▶ _Task requirements_: Set down exactly the lines below, starting at the one that contains "L0_ffn_sw1: float32 [256, 512]" and ending at the one that contains "## The check", with both of those lines included and nothing else.

▶ _Exercise data_:
______________________________

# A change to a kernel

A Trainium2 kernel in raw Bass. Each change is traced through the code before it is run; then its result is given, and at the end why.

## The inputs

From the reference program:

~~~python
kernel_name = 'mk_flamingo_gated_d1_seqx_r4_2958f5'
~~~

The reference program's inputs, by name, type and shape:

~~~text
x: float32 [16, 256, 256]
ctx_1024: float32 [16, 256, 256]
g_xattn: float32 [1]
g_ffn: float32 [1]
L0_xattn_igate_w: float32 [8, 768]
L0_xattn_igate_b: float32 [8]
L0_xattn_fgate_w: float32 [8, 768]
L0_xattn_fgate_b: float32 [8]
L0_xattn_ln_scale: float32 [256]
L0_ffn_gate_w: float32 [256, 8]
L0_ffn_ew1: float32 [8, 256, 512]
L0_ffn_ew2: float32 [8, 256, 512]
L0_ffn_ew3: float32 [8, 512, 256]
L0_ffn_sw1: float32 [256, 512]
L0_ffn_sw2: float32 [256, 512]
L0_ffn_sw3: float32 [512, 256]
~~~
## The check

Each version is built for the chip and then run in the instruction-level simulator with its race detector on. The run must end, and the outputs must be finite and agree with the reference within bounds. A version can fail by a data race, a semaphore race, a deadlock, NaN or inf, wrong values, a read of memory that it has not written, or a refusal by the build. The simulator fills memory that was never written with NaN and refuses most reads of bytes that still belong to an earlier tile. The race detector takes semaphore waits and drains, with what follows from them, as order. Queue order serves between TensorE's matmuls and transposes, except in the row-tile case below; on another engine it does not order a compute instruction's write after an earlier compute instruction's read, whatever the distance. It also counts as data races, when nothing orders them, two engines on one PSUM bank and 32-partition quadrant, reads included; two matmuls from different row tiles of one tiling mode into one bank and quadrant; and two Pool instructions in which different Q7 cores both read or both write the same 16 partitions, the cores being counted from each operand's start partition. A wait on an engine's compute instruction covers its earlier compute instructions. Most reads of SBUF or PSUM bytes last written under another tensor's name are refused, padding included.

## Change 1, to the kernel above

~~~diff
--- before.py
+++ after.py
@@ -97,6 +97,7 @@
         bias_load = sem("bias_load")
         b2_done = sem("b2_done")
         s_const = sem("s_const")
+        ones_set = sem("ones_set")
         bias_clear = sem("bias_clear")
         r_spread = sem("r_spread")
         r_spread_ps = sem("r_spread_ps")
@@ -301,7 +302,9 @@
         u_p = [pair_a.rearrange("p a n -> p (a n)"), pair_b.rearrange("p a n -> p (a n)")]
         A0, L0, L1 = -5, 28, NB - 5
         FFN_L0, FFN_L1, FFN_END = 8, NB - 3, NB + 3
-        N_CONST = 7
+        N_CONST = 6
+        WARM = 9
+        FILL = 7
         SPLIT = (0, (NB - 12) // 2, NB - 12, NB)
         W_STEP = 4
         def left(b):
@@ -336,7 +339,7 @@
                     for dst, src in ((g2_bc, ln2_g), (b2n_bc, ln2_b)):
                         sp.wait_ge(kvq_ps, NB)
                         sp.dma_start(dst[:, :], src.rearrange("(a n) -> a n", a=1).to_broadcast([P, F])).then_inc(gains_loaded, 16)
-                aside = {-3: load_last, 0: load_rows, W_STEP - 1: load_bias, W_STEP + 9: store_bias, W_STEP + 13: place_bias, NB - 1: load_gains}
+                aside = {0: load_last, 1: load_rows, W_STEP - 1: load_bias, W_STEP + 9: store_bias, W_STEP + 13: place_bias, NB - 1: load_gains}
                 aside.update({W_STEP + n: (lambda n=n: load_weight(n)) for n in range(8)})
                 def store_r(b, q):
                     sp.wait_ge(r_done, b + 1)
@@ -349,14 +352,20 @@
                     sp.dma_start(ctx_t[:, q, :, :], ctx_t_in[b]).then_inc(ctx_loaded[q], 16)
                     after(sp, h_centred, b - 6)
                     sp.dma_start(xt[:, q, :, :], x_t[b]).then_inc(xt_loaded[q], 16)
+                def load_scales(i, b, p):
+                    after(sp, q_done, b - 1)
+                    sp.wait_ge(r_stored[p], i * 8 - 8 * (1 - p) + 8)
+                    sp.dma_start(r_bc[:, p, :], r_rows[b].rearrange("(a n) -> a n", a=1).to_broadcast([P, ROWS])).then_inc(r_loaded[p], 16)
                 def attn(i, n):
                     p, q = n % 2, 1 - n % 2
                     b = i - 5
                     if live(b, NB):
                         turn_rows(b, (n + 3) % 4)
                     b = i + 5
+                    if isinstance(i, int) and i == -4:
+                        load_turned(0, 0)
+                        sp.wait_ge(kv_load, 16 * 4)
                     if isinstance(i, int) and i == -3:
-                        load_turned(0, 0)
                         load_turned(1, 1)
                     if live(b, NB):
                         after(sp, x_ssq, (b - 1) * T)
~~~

______________________________

▶ _Reply to the task_:
L0_ffn_sw1: float32 [256, 512]
L0_ffn_sw2: float32 [256, 512]
L0_ffn_sw3: float32 [512, 256]
~~~
## The check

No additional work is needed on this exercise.